▶ _Assigned task_
Lines to return, exactly: from the line with "8. Does the" to the line with "12. Conv: the" in the entries below, both included.

*** Study material ***

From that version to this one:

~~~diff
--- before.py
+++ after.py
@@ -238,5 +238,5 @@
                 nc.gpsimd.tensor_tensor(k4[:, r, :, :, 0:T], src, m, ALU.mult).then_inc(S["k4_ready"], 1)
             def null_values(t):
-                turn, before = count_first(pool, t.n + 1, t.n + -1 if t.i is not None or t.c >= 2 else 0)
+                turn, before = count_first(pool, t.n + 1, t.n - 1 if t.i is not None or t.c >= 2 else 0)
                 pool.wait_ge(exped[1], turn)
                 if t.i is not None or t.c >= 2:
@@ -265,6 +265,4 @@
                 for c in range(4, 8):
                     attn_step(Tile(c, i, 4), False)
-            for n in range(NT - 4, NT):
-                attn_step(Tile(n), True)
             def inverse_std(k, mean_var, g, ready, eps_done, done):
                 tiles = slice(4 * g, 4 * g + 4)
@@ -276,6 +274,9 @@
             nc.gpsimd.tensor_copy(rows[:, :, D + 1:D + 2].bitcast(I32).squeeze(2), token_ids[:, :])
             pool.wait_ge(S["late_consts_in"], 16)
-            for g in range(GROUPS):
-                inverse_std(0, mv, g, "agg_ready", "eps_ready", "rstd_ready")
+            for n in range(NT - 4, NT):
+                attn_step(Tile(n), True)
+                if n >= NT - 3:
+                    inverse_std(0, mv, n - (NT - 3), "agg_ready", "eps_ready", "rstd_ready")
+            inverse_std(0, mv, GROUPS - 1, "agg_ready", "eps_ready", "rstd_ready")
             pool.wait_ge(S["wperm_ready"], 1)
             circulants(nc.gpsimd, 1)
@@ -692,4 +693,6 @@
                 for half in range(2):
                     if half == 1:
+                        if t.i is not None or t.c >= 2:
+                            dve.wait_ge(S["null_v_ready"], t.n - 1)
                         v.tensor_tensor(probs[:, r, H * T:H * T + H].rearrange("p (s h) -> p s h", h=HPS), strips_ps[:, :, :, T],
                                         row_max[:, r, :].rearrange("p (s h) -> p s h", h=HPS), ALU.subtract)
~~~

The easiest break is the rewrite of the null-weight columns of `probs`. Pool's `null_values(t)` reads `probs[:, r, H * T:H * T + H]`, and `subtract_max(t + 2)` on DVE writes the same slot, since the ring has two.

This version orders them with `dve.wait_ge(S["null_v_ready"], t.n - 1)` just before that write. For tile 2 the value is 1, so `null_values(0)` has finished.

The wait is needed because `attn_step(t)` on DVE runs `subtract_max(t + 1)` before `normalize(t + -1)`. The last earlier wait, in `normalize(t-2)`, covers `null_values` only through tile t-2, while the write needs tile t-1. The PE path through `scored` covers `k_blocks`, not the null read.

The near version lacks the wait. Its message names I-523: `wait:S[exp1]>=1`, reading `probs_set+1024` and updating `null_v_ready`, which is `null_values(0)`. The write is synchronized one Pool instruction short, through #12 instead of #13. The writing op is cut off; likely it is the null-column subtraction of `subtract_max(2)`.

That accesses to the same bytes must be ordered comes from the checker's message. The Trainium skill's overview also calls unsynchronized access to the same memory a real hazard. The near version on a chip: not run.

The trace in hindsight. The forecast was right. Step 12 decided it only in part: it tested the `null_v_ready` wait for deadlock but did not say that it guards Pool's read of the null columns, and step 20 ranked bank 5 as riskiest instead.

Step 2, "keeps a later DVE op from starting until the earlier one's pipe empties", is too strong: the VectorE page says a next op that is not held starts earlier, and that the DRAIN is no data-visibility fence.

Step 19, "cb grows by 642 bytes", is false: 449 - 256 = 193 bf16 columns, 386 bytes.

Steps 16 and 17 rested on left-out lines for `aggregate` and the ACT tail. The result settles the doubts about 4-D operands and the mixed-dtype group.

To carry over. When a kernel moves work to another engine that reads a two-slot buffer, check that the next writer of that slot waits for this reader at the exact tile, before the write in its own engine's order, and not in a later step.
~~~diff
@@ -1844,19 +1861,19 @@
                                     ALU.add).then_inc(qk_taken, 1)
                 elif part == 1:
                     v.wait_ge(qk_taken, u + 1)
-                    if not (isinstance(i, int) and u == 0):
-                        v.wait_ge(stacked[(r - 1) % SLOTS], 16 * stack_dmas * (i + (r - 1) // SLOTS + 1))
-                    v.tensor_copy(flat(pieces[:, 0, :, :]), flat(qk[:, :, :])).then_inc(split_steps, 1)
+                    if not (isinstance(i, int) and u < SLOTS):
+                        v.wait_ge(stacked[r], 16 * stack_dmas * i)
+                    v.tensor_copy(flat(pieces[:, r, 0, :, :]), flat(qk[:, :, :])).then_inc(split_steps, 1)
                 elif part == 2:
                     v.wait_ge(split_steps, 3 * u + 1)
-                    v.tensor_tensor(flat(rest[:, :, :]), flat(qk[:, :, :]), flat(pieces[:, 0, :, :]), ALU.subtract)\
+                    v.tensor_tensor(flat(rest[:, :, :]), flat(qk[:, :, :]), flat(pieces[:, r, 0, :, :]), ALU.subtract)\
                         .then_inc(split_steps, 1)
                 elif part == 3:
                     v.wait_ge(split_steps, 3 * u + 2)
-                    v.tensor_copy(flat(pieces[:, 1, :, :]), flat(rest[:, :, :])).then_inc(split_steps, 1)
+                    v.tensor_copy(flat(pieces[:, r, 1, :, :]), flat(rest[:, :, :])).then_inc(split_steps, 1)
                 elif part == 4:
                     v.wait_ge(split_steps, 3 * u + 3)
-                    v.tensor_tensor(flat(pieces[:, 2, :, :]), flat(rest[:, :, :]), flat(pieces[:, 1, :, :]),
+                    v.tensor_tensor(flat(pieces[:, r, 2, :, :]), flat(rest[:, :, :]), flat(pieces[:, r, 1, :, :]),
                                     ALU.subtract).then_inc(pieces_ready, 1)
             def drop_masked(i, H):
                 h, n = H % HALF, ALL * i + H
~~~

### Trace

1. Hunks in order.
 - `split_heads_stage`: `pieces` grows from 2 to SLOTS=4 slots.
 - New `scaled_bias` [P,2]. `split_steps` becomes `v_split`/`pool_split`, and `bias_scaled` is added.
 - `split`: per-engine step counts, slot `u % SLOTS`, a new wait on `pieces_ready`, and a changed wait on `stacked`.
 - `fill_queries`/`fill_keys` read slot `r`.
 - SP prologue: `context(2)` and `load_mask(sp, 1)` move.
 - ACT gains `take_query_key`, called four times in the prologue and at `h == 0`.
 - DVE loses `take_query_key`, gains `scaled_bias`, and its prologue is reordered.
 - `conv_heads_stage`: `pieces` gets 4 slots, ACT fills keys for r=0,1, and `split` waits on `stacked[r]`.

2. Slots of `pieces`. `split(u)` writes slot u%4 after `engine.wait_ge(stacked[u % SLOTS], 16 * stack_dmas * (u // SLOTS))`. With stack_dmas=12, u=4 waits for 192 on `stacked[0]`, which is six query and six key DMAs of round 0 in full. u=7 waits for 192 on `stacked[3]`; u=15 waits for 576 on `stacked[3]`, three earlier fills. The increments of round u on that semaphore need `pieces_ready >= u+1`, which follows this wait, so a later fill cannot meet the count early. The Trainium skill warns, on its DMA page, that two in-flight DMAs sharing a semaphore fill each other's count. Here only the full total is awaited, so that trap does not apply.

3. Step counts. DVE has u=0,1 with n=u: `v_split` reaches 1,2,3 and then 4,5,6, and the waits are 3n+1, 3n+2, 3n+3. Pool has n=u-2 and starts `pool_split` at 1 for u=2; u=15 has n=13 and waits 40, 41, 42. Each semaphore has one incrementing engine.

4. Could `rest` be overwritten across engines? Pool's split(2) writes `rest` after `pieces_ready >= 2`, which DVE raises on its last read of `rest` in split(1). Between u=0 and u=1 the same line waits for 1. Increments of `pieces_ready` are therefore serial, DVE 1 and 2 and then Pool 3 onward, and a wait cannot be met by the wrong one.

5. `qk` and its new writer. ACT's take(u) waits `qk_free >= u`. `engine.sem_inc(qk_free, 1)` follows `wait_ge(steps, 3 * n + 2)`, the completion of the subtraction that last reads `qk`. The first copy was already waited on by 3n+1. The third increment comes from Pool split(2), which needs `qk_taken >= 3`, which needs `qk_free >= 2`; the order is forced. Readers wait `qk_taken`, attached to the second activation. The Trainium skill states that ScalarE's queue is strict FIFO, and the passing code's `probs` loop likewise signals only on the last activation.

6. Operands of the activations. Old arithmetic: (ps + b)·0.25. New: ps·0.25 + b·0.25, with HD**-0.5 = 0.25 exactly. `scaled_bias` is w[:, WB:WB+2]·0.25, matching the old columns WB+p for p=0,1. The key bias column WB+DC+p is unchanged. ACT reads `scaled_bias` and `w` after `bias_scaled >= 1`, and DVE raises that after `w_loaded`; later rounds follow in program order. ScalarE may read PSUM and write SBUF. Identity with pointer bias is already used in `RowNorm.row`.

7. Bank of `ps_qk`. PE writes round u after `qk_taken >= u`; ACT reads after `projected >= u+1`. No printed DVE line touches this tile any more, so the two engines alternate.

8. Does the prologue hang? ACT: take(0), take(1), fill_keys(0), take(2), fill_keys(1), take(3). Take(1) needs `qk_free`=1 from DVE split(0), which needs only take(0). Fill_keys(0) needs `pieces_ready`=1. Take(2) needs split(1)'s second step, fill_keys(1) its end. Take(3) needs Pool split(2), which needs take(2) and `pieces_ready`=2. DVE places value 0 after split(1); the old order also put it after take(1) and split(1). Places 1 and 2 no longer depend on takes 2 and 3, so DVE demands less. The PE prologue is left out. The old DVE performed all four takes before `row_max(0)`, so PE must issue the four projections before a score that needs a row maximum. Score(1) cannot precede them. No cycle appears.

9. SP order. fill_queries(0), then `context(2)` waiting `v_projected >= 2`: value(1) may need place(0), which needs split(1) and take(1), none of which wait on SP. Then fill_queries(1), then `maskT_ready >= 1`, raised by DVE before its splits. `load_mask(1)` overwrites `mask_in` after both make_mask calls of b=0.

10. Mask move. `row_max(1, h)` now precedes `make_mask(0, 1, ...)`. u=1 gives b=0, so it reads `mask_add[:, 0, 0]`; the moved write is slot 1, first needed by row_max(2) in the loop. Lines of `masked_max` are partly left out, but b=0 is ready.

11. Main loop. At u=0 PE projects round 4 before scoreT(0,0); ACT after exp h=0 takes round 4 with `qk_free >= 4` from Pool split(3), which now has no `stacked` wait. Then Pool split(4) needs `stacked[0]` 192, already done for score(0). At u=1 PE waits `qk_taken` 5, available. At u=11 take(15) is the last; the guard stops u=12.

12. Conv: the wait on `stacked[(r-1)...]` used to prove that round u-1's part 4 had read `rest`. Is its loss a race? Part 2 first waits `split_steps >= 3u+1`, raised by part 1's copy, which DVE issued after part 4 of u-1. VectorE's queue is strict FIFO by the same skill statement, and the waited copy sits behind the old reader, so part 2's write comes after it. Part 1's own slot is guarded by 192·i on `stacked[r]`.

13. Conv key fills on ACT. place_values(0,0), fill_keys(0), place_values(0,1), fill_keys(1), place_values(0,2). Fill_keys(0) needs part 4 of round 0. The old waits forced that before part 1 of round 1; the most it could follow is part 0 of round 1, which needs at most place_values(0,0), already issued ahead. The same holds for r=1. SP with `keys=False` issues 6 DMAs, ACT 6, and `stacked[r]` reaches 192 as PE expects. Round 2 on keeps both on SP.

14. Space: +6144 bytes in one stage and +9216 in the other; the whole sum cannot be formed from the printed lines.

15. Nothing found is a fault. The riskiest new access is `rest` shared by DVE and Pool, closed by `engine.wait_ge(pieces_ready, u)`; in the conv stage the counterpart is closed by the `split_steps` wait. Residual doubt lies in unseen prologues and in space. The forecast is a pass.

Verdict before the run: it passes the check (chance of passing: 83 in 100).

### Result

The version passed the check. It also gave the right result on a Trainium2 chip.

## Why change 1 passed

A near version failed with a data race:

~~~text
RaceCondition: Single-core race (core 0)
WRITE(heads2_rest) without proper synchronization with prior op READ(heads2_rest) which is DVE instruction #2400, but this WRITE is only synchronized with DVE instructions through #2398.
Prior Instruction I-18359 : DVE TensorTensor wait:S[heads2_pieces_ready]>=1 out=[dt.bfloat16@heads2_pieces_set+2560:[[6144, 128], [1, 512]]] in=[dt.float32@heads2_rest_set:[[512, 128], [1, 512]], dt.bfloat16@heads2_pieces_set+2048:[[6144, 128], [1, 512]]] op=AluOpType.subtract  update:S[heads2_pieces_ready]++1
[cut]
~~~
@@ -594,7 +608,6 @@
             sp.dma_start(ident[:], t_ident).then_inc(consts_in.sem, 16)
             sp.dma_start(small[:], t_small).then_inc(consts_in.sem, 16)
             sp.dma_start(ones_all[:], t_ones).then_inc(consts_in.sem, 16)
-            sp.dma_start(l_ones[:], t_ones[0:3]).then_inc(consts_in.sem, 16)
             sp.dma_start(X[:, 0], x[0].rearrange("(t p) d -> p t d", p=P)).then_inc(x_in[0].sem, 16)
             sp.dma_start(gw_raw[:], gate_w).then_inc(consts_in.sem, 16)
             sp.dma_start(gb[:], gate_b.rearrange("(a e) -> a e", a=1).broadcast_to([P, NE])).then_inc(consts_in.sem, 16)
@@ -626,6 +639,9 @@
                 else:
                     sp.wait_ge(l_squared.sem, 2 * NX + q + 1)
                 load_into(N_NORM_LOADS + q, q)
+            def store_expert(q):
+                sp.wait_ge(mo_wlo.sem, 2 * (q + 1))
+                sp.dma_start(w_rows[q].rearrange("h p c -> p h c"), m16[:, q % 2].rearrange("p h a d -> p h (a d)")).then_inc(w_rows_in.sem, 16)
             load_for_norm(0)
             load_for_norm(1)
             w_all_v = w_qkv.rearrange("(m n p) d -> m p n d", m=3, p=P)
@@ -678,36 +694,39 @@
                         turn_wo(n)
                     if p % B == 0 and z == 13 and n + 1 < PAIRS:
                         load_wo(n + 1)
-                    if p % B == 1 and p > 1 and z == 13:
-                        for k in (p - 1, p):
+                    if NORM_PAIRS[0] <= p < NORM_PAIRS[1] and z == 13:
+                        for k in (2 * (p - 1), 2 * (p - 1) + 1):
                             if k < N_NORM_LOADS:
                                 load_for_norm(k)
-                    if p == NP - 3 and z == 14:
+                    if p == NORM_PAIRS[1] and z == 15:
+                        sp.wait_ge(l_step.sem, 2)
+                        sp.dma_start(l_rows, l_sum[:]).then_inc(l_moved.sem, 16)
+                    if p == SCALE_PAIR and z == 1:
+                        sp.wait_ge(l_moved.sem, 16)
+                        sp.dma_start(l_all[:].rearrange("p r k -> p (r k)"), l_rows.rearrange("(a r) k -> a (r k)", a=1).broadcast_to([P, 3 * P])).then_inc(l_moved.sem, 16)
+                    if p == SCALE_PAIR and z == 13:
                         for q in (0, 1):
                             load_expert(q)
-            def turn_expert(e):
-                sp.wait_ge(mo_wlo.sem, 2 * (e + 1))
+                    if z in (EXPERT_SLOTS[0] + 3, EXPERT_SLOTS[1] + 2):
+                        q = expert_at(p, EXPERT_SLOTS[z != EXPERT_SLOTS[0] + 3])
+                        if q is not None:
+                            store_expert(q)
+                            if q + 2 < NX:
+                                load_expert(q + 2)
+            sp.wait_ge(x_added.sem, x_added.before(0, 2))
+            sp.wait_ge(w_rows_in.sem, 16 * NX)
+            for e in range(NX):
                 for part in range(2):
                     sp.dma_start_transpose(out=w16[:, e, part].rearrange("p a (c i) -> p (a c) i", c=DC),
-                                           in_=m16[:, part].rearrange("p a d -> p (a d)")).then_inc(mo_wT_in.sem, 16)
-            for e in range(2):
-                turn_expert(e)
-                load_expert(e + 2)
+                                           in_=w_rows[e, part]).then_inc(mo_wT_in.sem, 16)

*** End of Study material ***

▶ _Solution_
8. Does the prologue hang? ACT: take(0), take(1), fill_keys(0), take(2), fill_keys(1), take(3). Take(1) needs `qk_free`=1 from DVE split(0), which needs only take(0). Fill_keys(0) needs `pieces_ready`=1. Take(2) needs split(1)'s second step, fill_keys(1) its end. Take(3) needs Pool split(2), which needs take(2) and `pieces_ready`=2. DVE places value 0 after split(1); the old order also put it after take(1) and split(1). Places 1 and 2 no longer depend on takes 2 and 3, so DVE demands less. The PE prologue is left out. The old DVE performed all four takes before `row_max(0)`, so PE must issue the four projections before a score that needs a row maximum. Score(1) cannot precede them. No cycle appears.

9. SP order. fill_queries(0), then `context(2)` waiting `v_projected >= 2`: value(1) may need place(0), which needs split(1) and take(1), none of which wait on SP. Then fill_queries(1), then `maskT_ready >= 1`, raised by DVE before its splits. `load_mask(1)` overwrites `mask_in` after both make_mask calls of b=0.

10. Mask move. `row_max(1, h)` now precedes `make_mask(0, 1, ...)`. u=1 gives b=0, so it reads `mask_add[:, 0, 0]`; the moved write is slot 1, first needed by row_max(2) in the loop. Lines of `masked_max` are partly left out, but b=0 is ready.

11. Main loop. At u=0 PE projects round 4 before scoreT(0,0); ACT after exp h=0 takes round 4 with `qk_free >= 4` from Pool split(3), which now has no `stacked` wait. Then Pool split(4) needs `stacked[0]` 192, already done for score(0). At u=1 PE waits `qk_taken` 5, available. At u=11 take(15) is the last; the guard stops u=12.

12. Conv: the wait on `stacked[(r-1)...]` used to prove that round u-1's part 4 had read `rest`. Is its loss a race? Part 2 first waits `split_steps >= 3u+1`, raised by part 1's copy, which DVE issued after part 4 of u-1. VectorE's queue is strict FIFO by the same skill statement, and the waited copy sits behind the old reader, so part 2's write comes after it. Part 1's own slot is guarded by 192·i on `stacked[r]`.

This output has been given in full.